The justification for intervention would have to be, thanks to Health Services, that the intervention does not substantially interfere with the constitutionally-guaranteed right to collective bargaining. As the CAW willingly wilted, and the government called off the back-to-work bill, I think it’s fairly clear that the “substantial interference” bar has not been cleared.

The question I have, though, is why the CAW gave up so easily. Remember, this is a local that removed four of its own executive members when going into bargaining. There’s clearly a divide between the membership and the executive. So, this one may not be over yet — or, possibly, the union doesn’t have the appetite for a protracted fight. We’ll have to see; I don’t believe there’s been a ratification vote as yet. But there is, as yet, no guarantee that the government won’t legislate an end to the strike; should that happen, we’ll have to see if the bill is as extreme as in the Canada Post action.
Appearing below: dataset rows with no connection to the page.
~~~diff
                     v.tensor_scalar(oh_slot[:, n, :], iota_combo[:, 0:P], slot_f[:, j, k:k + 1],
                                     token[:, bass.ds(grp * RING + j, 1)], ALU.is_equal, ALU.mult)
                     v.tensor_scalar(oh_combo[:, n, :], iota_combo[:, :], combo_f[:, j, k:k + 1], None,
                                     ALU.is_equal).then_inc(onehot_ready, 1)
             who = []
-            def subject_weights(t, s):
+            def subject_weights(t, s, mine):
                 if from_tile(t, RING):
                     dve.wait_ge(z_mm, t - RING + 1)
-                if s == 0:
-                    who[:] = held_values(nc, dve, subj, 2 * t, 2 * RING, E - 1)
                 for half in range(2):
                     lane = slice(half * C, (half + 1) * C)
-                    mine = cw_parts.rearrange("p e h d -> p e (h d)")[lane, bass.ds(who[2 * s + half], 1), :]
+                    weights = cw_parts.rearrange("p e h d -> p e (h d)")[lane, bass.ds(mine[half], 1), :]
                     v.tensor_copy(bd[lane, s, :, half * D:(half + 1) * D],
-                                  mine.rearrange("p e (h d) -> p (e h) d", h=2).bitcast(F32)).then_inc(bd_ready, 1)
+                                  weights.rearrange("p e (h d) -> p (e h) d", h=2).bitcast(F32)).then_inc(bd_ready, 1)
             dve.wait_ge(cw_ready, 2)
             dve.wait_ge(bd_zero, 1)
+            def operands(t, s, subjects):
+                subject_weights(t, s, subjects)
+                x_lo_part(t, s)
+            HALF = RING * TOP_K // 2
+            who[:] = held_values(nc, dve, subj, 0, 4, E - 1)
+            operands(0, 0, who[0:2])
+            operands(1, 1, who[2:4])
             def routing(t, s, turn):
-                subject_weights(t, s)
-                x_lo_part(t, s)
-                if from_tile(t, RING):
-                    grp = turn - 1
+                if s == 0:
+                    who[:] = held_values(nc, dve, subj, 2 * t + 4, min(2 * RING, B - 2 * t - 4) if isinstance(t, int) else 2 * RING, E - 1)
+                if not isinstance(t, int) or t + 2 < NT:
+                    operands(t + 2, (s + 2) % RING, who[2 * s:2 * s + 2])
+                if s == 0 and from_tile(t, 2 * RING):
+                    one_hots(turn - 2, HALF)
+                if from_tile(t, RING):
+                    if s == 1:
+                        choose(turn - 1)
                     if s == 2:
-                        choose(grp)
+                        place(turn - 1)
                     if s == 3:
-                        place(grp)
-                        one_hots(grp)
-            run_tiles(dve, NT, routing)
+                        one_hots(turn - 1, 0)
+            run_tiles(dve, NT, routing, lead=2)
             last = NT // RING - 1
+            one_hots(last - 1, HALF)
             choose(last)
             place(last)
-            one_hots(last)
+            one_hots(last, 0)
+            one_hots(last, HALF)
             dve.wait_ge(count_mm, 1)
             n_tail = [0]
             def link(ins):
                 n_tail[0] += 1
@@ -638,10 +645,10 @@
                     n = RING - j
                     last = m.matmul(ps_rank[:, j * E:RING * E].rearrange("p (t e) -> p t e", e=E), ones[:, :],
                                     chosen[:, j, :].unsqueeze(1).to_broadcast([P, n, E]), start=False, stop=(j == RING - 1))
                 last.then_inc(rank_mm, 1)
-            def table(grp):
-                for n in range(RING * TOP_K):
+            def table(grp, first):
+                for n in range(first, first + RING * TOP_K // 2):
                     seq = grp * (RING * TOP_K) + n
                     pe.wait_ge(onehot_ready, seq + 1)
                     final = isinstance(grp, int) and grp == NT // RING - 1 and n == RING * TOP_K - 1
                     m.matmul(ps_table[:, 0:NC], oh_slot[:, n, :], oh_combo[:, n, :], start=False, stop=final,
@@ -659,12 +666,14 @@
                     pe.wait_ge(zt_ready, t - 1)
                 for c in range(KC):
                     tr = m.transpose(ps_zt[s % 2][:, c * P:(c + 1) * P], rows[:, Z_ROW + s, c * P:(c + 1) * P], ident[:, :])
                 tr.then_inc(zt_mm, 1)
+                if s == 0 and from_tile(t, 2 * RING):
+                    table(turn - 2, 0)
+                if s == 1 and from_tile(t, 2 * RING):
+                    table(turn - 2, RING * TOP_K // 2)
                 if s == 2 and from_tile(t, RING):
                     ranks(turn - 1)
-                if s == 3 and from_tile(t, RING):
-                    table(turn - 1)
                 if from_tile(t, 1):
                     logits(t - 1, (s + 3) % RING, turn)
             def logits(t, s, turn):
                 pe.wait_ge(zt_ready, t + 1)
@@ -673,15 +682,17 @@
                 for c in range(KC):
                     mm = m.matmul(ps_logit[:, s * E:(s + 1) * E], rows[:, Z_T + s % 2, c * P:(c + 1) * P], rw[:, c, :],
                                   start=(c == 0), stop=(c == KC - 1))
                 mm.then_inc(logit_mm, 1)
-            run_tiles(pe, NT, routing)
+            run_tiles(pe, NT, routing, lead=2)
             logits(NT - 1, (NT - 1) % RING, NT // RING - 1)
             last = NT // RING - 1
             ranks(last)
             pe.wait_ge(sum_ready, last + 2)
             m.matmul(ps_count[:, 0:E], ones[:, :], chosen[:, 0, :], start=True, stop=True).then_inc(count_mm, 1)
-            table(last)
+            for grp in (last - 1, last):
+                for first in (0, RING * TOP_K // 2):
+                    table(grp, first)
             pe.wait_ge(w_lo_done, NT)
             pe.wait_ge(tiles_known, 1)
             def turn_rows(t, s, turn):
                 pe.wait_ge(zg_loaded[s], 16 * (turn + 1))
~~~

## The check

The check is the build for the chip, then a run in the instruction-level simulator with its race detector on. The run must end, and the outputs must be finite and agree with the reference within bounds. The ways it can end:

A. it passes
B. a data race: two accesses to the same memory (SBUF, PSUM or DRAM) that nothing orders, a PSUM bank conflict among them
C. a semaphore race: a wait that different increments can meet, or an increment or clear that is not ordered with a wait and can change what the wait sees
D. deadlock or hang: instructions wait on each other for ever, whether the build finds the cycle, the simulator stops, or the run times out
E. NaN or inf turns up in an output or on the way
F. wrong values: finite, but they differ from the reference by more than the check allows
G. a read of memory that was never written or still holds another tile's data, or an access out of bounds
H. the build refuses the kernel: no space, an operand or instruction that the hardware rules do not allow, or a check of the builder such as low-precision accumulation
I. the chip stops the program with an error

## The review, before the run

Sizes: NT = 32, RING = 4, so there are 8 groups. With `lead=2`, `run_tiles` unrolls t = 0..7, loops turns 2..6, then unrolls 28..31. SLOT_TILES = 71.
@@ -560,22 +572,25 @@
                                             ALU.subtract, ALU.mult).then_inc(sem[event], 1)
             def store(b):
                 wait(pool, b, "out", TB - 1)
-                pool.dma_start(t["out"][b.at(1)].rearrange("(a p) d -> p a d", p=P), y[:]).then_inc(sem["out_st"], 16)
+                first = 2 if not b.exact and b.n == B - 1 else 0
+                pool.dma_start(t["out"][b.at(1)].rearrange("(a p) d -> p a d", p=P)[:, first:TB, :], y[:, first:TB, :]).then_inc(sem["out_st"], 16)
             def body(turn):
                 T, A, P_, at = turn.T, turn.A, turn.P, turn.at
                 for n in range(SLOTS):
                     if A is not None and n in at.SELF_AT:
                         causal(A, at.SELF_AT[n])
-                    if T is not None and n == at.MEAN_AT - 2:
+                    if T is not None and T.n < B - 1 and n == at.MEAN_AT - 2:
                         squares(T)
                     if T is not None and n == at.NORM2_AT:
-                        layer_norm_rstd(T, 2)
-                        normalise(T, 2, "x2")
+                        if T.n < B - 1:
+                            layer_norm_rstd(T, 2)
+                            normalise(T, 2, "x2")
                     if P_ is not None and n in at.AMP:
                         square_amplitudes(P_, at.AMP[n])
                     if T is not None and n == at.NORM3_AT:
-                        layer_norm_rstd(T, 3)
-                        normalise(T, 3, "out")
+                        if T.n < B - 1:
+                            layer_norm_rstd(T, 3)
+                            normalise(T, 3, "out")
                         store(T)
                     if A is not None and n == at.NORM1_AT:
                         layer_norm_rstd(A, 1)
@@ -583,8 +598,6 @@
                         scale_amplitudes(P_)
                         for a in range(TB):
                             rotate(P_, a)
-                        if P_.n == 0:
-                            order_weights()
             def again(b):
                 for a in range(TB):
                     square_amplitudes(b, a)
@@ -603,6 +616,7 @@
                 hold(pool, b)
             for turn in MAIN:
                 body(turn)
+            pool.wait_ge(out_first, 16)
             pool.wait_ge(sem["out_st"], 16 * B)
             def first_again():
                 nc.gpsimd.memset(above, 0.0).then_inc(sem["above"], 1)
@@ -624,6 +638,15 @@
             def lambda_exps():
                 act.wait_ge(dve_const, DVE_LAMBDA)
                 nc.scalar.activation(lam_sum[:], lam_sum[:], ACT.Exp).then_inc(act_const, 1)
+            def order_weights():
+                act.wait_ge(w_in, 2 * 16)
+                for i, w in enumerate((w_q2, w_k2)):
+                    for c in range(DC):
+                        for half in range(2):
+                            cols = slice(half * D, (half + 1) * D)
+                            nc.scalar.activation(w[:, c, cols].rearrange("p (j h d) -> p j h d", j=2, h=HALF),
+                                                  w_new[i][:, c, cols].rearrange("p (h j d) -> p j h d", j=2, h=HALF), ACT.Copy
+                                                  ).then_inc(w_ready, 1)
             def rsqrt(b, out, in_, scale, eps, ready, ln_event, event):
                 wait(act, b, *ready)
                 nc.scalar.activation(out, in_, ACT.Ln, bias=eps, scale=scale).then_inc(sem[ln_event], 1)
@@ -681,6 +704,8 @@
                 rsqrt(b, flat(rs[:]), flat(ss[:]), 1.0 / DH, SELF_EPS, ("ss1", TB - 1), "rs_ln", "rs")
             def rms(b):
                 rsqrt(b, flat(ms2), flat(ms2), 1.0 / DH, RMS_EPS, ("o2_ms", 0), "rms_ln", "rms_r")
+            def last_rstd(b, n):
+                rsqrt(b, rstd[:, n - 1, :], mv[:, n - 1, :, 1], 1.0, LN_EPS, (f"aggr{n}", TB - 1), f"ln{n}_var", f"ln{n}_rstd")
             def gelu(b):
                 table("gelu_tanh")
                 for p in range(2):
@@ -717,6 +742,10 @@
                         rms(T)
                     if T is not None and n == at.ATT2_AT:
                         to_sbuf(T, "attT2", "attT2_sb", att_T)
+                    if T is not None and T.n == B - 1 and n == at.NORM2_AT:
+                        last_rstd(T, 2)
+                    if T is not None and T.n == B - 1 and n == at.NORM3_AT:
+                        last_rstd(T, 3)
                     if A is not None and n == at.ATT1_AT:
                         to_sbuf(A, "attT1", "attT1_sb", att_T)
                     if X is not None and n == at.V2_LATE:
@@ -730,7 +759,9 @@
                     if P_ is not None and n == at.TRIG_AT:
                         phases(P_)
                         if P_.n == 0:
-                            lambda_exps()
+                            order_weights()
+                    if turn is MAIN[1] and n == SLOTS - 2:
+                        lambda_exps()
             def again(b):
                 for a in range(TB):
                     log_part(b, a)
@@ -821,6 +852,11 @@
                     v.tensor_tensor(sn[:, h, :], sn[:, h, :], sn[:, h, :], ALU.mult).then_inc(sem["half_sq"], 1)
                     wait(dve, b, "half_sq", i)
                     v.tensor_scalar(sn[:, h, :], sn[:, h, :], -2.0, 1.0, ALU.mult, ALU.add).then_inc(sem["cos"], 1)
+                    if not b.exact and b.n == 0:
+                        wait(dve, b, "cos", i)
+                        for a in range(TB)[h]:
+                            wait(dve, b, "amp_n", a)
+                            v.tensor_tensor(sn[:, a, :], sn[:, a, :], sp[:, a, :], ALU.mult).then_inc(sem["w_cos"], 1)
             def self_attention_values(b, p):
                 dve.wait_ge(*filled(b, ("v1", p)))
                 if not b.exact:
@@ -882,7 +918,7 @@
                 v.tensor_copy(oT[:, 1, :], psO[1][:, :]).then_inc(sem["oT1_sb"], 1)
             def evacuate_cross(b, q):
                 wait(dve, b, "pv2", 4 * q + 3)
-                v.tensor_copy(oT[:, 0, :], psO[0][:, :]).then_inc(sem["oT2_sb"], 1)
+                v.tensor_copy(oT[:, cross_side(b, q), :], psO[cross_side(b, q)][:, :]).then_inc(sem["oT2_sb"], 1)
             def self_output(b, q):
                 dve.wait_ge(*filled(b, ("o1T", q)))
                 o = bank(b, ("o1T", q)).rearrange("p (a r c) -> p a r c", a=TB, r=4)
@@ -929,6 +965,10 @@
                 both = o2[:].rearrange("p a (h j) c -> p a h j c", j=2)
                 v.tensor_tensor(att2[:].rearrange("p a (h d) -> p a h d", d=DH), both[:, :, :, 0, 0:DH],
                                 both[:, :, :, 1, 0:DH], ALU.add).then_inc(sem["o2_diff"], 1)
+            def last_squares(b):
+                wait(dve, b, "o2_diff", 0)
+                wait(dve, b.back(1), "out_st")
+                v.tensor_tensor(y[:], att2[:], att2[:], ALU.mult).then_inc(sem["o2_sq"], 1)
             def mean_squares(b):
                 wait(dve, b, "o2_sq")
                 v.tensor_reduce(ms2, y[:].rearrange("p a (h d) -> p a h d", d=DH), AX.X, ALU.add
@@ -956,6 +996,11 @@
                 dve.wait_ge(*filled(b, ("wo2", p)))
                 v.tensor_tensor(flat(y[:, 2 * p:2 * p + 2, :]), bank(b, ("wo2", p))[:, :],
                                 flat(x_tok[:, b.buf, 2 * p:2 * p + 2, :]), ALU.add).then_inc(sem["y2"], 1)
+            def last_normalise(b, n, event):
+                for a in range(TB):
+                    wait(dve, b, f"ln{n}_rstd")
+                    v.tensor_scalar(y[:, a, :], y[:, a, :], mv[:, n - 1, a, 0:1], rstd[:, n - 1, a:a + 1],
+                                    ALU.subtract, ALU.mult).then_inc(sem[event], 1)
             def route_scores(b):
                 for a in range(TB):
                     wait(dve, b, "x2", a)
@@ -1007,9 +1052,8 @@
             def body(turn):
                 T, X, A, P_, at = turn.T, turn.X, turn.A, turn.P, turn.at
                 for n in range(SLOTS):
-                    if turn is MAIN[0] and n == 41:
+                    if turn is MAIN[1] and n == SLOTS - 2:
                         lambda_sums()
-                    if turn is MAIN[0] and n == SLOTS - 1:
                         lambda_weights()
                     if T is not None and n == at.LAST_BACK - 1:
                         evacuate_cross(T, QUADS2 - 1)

When it comes to the Canada Post strike plus lockout (getting very tired of headline writers who don’t understand that the two terms are not synonymous), it’s not at all clear to me that the government has lived up to its constitutional obligations. The full text of the bill is here. Most of it is standard attempts to load the dice in the employer’s favour — the arbitrator has to consider Canada Post’s long-term viability, the arbitrator is confined to certifying either the union’s or the employer’s last best offer, so far, so legal in Canada. Cagey arbitrators can get around some of these provisions, too — long-term viability, for example — but last best offer is a really mean way of sending things to arbitration.

The part that surprised me, though, is Section 15:

15. The new collective agreement is deemed to provide for the following increases to salaries:
(a) effective February 1, 2011, salaries in effect as of January 31, 2011 are increased by 1.75%;
(b) effective February 1, 2012, salaries in effect as of January 31, 2012 are increased by 1.5%;
(c) effective February 1, 2013, salaries in effect as of January 31, 2013 are increased by 2%; and
(d) effective February 1, 2014, salaries in effect as of January 31, 2014 are increased by 2%.

Either the government is gambling that CUPW won’t take them to court — or, possibly, gambling that they can stack the court in time and well enough to reverse or limit Health Services — or they have really shitty lawyers drafting their bills. (Or, I suppose, they didn’t bother to check the constitutionality of this. Harper’s arrogant enough; I would have thought the Ministry of Labour had some competent bureaucrats vetting these things, though.) As far as I can tell, this does amount to “substantial interference” in the collective bargaining process. A key issue in workplace bargaining is wages. The government’s bill not only legislates wages, but does so at levels that are well under either the union’s last offer or Canada Post’s. Section 13 (3) seems to eliminate even the arbitrator’s power to change the salaries. Once this bill becomes law, then no one, save the Supreme Court, could change that contract term.

The only possible justification I can see the government offering here is a section 1 justification under the Charter — that the infringement of the right to bargain collectively is a reasonable limit prescribed by law as can be demonstrably justified in a free and democratic society. But this takes us back to the liberty arguments, and the aspects of international law which are universally in favour of a right to collectively bargain, to unionize, and to strike.

If CUPW chooses to fight this legislation in court, the government could be on its way to an long-lasting and colossal error that will have significant impact on labour relations in this country. Health Services was decided because the Gordon Campbell government in BC massively overreached — it launched an all-out war on labour in the province (a general strike was being discussed as a possibility at one point), went too far, and got the Supreme Court to limit the power of governments to intervene in labour disputes. Harper may be the next right-winger to go too far, and force the Court to limit the power of governments even further.